Stored records
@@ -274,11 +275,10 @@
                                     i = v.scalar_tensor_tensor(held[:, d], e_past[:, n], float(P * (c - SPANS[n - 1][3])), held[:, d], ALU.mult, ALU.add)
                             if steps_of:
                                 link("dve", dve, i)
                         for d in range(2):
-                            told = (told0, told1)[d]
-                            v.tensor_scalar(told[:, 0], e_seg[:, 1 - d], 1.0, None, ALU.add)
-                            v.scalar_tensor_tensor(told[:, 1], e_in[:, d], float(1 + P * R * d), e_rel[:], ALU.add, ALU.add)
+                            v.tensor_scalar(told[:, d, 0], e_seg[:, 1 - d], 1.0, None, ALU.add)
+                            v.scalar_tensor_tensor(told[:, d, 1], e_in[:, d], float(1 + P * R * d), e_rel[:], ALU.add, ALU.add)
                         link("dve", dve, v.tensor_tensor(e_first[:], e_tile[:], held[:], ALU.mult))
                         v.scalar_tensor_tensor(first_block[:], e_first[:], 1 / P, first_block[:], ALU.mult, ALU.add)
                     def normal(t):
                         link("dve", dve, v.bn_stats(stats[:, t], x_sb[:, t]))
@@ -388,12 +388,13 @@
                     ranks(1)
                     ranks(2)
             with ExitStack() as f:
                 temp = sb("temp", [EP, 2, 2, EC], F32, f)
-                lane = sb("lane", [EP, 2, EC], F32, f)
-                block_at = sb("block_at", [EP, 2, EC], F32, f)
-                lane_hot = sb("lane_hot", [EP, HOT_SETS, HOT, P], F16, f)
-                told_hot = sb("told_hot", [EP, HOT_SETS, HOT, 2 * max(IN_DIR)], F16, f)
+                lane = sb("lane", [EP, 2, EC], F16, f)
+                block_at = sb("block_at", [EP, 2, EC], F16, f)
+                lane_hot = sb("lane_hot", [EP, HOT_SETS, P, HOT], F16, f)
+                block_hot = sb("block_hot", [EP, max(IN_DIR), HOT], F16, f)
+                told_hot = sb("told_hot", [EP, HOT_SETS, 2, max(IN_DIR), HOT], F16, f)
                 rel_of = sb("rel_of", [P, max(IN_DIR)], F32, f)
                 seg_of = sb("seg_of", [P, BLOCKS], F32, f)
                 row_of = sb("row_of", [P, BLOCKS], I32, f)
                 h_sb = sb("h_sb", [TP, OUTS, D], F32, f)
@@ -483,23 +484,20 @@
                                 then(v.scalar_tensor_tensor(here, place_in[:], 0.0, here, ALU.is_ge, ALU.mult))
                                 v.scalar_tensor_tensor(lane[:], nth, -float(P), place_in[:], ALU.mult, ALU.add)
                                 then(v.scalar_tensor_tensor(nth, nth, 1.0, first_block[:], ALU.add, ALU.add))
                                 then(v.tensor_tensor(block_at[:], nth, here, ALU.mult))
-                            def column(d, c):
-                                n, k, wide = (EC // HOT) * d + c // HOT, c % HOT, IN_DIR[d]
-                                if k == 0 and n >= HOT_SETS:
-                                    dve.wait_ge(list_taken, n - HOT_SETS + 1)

→ The task
Look through the entries and return each line that has the word "here" in it.

→ Solved exercise
                                 then(v.scalar_tensor_tensor(here, place_in[:], 0.0, here, ALU.is_ge, ALU.mult))
                                 then(v.tensor_tensor(block_at[:], nth, here, ALU.mult))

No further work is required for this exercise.